Begitulah Si-hiong merasa ragu-ragu dan penuh tanda tanya yang tak terjawab. Teringat kepada tugasnya sendiri, ia anggap penting untuk mengambil hati isterinya, tak peduli Beng Tiong-hoan itu siapa sebenarnya, sekalipun ada hubungan gelap dengan Hui-hong juga terpaksa dirinya akan berlagak pilon, pura-pura tidak tahu.

Malamnya pelayanan Hui-hong terhadap sang suami ternyata lebih mesra dari pada biasanya. Setelah bersantap malam lantas suruh Si-hiong lekas mengaso. Akan tetapi tanda-tanda tanya yang timbul dalam hati Si-hiong membuatnya membolak-balik tak bisa pulas.

Melihat suaminya tak bisa tidur, perasaan Tokko Hui-hong sendiri juga sedang bergolak. Mendadak ia bangun dan berkata: „Si-hiong, mungkin hari ini kau terlalu lelah dalam pekerjaanmu sehingga tak bisa pulas. Biar kutambahkan sedikit dupa wangi untukmu.”

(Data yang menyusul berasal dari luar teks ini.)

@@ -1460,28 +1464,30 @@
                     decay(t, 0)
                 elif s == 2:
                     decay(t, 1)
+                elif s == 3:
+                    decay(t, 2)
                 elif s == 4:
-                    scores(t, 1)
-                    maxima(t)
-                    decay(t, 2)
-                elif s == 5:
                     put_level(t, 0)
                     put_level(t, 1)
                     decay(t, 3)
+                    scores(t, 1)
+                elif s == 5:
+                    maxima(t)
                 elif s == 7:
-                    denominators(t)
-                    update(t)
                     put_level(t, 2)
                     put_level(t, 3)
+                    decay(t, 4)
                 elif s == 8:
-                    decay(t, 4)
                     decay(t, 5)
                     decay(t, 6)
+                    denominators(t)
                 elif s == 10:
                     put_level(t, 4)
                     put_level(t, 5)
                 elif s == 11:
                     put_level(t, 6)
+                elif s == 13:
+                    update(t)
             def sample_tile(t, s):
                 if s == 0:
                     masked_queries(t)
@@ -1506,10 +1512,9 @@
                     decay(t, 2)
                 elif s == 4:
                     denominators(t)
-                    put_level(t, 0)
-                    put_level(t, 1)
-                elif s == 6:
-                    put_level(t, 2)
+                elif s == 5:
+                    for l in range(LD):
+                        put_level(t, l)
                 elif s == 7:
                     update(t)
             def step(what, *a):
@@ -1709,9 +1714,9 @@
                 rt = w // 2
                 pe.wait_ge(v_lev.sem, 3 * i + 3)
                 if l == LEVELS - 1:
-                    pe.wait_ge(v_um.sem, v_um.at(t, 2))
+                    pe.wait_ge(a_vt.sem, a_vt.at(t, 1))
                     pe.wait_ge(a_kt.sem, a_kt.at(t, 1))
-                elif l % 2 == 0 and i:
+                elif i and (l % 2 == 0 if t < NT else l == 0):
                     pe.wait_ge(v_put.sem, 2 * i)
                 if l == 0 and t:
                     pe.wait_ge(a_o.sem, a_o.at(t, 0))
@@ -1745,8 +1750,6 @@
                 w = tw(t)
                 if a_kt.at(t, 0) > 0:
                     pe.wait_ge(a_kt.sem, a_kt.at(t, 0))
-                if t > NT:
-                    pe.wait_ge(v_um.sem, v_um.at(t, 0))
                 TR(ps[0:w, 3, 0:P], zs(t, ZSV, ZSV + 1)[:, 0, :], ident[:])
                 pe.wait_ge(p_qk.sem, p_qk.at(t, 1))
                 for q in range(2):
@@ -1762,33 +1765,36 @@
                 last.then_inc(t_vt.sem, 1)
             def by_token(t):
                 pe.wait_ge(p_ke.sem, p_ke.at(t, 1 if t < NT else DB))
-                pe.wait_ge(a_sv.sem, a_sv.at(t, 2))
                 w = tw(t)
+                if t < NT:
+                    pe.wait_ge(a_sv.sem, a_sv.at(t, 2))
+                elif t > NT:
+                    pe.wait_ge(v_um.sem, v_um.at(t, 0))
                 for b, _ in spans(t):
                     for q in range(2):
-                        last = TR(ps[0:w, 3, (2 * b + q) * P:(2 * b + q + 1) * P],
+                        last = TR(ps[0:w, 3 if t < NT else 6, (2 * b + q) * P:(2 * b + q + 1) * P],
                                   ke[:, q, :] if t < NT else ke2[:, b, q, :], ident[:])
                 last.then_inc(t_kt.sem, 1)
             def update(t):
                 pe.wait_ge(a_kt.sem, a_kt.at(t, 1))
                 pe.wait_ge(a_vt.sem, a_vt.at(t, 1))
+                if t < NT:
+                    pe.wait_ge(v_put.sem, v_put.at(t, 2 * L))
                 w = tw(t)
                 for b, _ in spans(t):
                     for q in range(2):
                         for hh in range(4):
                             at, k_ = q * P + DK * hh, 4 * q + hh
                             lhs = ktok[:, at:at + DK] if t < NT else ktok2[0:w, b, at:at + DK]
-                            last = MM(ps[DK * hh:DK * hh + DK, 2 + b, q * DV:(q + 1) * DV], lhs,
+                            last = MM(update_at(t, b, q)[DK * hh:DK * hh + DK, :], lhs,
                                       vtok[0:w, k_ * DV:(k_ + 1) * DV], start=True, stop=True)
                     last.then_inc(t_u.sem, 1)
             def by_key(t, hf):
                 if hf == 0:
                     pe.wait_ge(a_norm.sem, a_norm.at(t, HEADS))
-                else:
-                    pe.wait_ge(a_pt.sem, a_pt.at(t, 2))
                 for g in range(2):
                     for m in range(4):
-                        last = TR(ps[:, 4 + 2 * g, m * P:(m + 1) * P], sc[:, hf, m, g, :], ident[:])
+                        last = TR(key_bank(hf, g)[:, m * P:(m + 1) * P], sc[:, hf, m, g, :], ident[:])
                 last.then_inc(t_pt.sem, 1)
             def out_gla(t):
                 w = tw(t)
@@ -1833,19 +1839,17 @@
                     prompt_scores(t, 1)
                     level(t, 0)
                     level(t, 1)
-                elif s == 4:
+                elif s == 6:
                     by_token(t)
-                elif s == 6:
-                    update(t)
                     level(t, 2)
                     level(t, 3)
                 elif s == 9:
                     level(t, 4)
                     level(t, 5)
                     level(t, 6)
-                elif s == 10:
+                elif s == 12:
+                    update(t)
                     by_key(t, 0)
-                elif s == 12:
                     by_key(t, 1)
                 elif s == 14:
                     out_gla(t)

Biasanya Hui-hong memang suka kepada bau wangi- wangian, diwaktu tidur sering ia membakar satu anglo kayu cendana yang wangi. Bau cendana mempunyai khasiat penenteram pikiran, maka dia mengatakan hendak membakar dupa itu bagi Si-hiong.

Si-hiong juga anggap biasa hal demikian itu, maka ia hanya mengiakan secara samar-samar saja.

Ketika asap dupa yang wangi terisap oleh Si-hiong, terasalah nyaman sekali dan benar juga pikirannya lantas mulai meriyap-riyap ingin tidur. Selagi ingatan Si-hiong melayang-layang akan lelap, samar- samar pikirannya tergerak, dirasakannya bau harum ini ada sesuatu yang tidak beres.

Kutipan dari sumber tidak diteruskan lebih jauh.